For each PR classified as Fixed, Reverted, or Flagged:

1. Get the original diff
2. Run the `$review` skill's file classification logic to determine which reviewers would trigger
3. For each triggered reviewer, read its prompt from `~/.codex/skills/review/reviewers/{name}.md`
4. Launch a lightweight agent to review the diff using that reviewer's prompt
5. Collect findings

**Do NOT run this on Clean PRs** — that would waste tokens. Clean PRs are only used for false-positive scoring (Step 4).

### Step 4: Score reviewers

For each reviewer, calculate:

#### Hit Rate (on problematic PRs)
```
hits = PRs where reviewer flagged the area that was later fixed/reverted
misses = PRs where reviewer was triggered but didn't flag the problem area
hit_rate = hits / (hits + misses)
```

A "hit" means the reviewer produced a finding on the same file (and ideally same function/region) that was later changed in the follow-up fix.
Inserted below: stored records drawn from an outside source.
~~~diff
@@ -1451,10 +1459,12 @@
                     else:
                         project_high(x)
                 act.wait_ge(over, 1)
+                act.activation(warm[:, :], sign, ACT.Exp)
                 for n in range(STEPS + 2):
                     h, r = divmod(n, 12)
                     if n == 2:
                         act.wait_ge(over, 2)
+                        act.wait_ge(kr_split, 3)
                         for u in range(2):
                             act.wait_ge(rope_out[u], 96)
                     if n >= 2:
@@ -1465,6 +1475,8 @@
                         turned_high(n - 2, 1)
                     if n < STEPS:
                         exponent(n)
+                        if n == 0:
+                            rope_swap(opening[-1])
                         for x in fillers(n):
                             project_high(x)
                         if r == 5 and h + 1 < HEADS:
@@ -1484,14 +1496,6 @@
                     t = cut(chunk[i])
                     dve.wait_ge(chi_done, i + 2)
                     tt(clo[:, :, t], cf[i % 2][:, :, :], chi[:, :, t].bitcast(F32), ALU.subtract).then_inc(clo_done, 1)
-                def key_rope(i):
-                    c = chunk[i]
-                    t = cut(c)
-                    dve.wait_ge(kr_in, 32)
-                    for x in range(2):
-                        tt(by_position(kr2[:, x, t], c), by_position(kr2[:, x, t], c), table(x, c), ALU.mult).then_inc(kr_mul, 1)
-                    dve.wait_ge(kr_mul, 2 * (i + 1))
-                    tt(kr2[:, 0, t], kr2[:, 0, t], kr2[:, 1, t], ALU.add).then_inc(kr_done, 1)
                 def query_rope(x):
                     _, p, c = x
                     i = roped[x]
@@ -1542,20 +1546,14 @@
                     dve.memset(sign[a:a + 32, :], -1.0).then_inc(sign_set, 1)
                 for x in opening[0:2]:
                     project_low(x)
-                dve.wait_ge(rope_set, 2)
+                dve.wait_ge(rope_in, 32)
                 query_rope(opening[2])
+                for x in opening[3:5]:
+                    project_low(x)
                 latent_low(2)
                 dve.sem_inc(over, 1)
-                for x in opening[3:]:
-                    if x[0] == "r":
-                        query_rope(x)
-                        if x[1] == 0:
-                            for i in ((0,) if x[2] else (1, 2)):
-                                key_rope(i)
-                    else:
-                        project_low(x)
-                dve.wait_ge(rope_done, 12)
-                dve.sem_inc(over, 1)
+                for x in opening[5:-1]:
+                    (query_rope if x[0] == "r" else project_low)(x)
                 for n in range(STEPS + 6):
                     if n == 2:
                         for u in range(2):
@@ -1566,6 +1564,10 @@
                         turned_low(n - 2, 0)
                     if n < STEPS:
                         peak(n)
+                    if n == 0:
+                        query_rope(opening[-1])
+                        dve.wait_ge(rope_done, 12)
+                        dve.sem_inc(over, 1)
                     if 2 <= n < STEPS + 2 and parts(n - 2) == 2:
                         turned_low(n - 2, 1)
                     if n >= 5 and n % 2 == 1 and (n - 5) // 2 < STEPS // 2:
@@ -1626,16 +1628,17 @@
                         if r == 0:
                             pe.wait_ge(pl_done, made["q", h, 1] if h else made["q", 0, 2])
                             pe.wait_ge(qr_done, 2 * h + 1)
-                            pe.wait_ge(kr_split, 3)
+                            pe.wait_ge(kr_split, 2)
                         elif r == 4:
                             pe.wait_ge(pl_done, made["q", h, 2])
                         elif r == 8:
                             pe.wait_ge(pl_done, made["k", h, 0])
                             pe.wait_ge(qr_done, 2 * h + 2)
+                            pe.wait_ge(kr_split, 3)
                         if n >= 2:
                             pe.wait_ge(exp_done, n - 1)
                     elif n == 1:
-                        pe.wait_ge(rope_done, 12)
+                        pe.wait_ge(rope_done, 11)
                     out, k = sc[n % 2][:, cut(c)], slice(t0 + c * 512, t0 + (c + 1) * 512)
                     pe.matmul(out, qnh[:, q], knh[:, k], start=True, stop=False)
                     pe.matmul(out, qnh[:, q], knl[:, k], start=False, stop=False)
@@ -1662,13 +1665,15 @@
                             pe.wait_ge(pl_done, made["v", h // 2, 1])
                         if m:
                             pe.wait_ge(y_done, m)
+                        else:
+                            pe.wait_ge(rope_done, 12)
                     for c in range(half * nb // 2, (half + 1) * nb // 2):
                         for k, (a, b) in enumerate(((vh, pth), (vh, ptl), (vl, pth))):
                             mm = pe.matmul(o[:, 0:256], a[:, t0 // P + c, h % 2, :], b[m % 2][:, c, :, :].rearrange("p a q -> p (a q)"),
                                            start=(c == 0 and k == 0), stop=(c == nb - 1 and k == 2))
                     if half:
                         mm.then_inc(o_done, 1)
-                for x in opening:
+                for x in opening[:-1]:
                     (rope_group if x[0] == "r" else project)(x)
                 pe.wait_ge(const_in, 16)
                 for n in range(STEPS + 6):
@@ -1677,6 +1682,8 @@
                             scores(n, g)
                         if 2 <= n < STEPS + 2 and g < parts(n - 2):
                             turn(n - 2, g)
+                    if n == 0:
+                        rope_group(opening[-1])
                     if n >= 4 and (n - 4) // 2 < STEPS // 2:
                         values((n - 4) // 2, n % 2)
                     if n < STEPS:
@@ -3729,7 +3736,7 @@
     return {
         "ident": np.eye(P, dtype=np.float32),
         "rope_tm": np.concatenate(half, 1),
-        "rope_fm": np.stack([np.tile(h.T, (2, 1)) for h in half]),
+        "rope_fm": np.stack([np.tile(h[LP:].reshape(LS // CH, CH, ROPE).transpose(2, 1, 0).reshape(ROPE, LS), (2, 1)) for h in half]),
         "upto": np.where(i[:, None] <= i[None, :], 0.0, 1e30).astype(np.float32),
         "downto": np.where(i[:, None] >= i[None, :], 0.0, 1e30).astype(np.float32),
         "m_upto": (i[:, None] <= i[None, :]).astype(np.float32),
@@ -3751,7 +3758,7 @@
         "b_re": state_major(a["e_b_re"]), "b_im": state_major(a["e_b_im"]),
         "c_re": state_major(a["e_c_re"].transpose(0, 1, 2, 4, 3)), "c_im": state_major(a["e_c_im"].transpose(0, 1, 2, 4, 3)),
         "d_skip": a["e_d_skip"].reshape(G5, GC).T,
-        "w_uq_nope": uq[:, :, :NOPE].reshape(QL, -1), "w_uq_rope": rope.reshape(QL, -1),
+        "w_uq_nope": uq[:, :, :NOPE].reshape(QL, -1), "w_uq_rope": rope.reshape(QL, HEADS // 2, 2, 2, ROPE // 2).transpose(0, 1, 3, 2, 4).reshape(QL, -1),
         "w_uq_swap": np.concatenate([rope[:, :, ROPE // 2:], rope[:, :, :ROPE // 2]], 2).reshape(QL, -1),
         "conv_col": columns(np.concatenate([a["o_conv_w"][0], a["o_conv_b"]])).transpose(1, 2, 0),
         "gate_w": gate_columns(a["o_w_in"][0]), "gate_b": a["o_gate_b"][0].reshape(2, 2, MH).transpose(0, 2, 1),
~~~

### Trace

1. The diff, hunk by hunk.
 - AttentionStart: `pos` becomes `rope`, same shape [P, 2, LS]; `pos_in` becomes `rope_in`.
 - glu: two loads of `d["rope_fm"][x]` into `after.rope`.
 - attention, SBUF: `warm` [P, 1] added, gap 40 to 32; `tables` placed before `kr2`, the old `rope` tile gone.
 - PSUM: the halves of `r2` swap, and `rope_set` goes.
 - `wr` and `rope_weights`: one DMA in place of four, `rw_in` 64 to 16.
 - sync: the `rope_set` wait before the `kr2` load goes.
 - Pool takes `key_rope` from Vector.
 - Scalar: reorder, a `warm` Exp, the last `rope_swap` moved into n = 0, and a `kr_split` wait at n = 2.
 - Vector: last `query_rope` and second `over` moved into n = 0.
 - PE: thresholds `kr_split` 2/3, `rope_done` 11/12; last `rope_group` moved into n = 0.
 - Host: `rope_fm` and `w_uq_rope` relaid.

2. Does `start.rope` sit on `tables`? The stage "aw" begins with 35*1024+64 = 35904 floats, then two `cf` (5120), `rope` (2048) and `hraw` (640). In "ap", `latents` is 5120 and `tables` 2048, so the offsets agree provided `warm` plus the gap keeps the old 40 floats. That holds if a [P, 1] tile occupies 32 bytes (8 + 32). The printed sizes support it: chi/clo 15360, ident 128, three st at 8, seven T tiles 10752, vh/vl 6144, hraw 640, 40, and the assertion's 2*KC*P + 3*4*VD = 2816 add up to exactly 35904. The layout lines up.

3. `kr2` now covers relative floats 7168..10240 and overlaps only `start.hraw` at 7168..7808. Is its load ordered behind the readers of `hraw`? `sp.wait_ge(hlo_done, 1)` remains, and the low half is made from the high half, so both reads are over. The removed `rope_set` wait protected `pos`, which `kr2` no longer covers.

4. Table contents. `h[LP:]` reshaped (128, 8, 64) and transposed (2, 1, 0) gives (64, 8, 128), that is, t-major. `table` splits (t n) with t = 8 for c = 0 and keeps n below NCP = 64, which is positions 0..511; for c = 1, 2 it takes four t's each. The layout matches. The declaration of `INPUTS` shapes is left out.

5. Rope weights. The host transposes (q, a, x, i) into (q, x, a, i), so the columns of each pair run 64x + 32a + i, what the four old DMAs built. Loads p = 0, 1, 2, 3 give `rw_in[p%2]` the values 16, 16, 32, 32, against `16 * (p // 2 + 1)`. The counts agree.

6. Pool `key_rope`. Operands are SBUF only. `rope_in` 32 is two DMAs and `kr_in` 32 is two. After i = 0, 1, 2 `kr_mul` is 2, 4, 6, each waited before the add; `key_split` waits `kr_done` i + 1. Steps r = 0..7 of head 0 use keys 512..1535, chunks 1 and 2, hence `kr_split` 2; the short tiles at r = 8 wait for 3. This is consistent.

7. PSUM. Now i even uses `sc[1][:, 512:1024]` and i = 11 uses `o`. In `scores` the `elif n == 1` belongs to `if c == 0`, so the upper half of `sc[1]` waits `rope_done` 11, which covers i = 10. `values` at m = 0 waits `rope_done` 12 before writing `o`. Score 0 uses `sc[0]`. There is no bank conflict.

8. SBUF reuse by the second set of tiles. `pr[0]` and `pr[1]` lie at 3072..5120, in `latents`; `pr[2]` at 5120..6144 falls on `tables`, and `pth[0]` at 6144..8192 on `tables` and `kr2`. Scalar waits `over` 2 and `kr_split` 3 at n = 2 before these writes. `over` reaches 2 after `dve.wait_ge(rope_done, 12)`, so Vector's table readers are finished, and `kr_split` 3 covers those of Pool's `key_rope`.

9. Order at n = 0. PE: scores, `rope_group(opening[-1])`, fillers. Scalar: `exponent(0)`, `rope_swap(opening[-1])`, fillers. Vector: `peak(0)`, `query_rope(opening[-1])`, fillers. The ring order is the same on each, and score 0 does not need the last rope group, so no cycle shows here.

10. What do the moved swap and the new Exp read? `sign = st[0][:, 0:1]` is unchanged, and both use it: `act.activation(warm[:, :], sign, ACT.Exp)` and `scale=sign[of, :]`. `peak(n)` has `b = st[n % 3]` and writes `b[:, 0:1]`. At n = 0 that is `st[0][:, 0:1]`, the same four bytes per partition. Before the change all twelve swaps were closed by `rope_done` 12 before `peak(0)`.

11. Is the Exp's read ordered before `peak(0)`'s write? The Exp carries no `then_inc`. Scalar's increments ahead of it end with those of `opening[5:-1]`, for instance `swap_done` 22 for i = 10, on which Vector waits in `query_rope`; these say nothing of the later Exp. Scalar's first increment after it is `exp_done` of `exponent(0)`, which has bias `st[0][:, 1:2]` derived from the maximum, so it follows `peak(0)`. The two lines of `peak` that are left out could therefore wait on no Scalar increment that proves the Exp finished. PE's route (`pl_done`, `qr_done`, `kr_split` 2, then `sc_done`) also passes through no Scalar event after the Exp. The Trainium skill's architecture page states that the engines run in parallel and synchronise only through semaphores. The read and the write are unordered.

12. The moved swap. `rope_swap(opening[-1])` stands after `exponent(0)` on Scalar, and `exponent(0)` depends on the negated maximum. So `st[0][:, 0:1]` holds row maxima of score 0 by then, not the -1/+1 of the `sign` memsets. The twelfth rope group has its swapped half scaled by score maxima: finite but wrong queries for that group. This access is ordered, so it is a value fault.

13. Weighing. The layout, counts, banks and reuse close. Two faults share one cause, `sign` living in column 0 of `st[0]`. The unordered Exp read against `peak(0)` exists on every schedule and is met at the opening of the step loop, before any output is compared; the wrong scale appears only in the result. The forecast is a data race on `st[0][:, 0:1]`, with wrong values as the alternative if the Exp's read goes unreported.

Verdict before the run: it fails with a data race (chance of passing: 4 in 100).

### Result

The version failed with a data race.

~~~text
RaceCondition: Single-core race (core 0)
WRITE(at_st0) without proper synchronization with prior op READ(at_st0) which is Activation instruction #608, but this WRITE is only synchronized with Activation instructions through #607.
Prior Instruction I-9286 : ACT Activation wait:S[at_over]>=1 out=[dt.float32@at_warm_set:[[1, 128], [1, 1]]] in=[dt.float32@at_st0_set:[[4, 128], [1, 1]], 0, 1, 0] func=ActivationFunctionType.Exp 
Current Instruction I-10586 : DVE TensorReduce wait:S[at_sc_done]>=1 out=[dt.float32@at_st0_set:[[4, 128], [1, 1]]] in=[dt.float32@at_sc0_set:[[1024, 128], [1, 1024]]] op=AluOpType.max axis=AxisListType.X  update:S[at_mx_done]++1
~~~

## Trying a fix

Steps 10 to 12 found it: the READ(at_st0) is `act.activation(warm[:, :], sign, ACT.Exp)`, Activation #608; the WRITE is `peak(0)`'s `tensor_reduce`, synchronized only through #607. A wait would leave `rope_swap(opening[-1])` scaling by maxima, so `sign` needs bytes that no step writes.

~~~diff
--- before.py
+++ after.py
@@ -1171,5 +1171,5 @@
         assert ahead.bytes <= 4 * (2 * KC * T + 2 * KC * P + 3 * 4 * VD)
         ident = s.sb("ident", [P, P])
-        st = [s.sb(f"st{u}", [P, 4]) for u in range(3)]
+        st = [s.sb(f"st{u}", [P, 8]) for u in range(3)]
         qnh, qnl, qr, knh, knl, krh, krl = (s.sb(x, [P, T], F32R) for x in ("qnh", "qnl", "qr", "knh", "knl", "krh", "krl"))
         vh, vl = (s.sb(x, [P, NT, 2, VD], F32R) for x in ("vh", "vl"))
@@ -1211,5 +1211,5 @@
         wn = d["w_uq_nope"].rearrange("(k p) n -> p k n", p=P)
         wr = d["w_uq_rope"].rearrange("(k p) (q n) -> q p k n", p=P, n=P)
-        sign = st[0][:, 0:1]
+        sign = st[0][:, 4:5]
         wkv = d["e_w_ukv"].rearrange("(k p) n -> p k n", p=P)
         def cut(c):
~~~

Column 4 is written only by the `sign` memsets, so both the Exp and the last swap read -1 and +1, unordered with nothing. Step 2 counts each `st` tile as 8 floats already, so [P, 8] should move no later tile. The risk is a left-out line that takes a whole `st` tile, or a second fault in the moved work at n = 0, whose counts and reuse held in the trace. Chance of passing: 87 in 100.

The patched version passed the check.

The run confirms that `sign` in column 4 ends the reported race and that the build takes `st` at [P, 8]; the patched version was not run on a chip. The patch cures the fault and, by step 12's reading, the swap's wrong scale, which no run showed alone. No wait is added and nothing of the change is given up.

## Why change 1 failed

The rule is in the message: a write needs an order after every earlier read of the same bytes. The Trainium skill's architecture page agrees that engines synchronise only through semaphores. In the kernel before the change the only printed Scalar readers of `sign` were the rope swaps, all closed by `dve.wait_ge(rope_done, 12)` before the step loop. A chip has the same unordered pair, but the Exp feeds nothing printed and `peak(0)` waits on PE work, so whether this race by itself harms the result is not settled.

#### False Positive Rate (on clean PRs)
Sample 5 clean PRs and run the same reviewers:
```
false_positives = P1 or P2 findings on PRs that had no post-merge issues
fp_rate = false_positives / total_findings_on_clean_prs
```

#### Noise Score
```
noise = total P3 findings across all reviewed PRs / total PRs reviewed
```
High noise means the reviewer prompt is too sensitive.
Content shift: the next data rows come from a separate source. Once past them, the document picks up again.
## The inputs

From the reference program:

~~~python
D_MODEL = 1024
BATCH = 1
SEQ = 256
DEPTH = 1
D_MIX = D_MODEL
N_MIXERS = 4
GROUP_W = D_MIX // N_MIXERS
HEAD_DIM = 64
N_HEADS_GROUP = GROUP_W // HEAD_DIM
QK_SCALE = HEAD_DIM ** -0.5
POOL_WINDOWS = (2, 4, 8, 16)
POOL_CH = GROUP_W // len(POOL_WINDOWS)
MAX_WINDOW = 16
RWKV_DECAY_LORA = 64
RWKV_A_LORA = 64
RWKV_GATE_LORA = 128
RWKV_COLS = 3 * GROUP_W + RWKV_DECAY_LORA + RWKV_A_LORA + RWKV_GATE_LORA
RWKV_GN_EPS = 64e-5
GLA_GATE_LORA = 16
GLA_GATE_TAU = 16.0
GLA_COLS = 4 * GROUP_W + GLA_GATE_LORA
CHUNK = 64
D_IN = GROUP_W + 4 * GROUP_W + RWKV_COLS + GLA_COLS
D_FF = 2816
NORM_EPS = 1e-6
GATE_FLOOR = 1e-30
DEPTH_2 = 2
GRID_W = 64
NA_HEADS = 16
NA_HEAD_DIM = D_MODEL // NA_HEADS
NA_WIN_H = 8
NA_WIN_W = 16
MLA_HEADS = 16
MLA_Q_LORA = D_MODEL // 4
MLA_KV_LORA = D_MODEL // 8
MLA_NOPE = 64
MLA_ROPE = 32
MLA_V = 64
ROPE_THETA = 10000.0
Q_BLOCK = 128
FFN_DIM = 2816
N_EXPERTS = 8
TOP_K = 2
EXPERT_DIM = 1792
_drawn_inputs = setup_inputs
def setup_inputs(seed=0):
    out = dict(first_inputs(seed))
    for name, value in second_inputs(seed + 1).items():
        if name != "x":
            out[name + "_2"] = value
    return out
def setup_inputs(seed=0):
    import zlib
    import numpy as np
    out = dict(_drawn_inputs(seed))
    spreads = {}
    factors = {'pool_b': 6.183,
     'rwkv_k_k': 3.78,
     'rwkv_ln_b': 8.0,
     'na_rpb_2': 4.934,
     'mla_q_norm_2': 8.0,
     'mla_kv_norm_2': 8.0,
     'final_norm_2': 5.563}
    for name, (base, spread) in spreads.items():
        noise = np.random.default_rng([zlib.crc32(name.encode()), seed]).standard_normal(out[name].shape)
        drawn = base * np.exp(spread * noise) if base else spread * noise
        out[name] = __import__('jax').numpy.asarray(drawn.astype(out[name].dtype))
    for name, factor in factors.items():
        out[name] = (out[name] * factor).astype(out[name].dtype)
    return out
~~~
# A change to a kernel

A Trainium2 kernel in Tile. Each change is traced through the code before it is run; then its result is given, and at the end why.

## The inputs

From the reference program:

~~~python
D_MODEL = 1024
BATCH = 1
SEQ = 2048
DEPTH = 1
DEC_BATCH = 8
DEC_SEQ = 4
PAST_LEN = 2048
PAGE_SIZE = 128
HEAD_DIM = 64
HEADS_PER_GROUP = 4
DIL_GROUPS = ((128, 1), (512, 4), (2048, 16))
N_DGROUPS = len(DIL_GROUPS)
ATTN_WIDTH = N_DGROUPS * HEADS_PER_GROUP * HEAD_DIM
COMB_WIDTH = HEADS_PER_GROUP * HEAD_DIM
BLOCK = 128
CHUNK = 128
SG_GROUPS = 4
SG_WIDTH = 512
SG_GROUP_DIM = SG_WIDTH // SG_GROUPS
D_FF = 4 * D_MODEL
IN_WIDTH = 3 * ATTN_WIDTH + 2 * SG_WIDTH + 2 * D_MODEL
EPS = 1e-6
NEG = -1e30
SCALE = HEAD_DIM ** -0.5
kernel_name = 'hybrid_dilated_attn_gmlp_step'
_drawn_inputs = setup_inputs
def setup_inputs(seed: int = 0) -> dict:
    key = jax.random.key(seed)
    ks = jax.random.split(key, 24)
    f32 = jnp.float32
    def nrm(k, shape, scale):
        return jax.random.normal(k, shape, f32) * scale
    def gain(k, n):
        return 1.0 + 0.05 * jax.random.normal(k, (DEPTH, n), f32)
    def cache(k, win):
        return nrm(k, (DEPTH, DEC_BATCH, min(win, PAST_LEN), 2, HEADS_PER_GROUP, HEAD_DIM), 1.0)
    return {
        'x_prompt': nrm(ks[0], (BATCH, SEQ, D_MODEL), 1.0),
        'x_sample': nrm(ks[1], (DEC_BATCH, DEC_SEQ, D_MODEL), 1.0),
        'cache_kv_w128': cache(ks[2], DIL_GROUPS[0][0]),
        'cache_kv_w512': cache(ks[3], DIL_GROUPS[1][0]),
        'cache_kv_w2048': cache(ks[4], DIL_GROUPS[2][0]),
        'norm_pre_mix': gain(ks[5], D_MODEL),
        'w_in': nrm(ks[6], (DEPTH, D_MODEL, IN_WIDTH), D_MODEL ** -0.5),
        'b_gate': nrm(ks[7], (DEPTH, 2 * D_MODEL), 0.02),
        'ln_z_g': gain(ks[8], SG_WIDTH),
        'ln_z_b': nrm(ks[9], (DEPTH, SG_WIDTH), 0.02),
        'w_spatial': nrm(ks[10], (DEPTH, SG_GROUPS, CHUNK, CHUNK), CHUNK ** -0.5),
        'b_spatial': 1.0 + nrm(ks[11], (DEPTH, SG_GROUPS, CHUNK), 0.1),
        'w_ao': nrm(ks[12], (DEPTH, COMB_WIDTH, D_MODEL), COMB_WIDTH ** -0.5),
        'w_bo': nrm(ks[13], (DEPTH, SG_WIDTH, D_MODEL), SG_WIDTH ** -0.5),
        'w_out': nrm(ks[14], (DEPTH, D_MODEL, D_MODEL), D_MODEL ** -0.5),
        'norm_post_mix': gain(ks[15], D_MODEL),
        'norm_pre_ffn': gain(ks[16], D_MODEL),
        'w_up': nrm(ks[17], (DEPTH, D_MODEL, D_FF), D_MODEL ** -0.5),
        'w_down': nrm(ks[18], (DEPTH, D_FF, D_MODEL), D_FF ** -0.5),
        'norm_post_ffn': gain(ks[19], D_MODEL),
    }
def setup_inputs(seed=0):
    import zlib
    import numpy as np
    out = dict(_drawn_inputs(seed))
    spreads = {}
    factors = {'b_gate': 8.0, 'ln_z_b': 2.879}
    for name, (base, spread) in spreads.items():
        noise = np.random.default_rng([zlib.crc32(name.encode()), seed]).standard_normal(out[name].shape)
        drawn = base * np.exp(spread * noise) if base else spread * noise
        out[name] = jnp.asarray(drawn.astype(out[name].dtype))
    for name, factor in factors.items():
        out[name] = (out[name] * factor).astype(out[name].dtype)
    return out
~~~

### Step 5: Generate scorecard

```markdown
## Review Quality Scorecard — {repo}

**Period:** {date range} | **PRs analyzed:** {N} ({clean}/{fixed}/{reverted}/{flagged})

### Reviewer Effectiveness

| Reviewer | Triggered | Hits | Misses | Hit Rate | FP Rate | Noise | Grade |
|----------|-----------|------|--------|----------|---------|-------|-------|
| dotnet-reviewer | 12 | 3 | 2 | 60% | 15% | 1.2 | B |
| python-reviewer | 8 | 4 | 0 | 100% | 10% | 0.8 | A |
| config-safety | 5 | 1 | 3 | 25% | 40% | 3.1 | D |
| test-coverage | 15 | 2 | 5 | 29% | 20% | 2.5 | C |
| ... | | | | | | | |

**Grading:** A (hit>=80%, fp<=15%) | B (hit>=60%, fp<=25%) | C (hit>=40%, fp<=35%) | D (below C)

### Blind Spots (bugs no reviewer caught)

{List PRs where ALL triggered reviewers missed the issue that was later fixed}

- **PR #{N}: {title}** — Fixed by #{M}. Changed `{file}`. No reviewer flagged `{problem area}`.
  **Suggested new rule for {best_matching_reviewer}:** {specific rule that would have caught this}

### Noisy Reviewers (high false positive / low signal)

{List reviewers with grade D or noise > 3.0}

- **{reviewer}** — {noise} P3s per PR, {fp_rate}% false positives
  **Suggestion:** {specific prompt tightening recommendation}

### Prompt Improvement Suggestions

For each reviewer with grade C or below, provide:
1. The specific pattern it missed (from the blind spots analysis)
2. A concrete addition to the reviewer prompt that would catch it
3. Any rules that should be removed (causing false positives)

Format as a diff against the current reviewer prompt:
\`\`\`diff
--- a/reviewers/{name}.md
+++ b/reviewers/{name}.md
@@ ...
+ New rule: Check for {pattern} when {condition}
- Remove: Overly broad rule about {thing}
\`\`\`
```

### Step 6: Save results

Write the scorecard to `~/.codex/learnings/review-evals/{repo}-{date}.md` for future reference.

If the learnings database (`~/.codex/learnings/learnings.jsonl`) exists, append any blind spots as new learnings entries so the `learnings-check` reviewer can catch them in future reviews.

## Notes

- This is expensive (runs many reviewer agents). Use judiciously — monthly or after a production incident.
- The quality of scoring depends on git history quality. Squash-merged repos with poor commit messages will have lower signal.
- PRs with follow-up fixes within 24 hours are the strongest signal. 14-day fixes may be coincidental.
- This skill does NOT modify reviewer prompts automatically. It suggests changes — you apply them manually after reviewing the suggestions.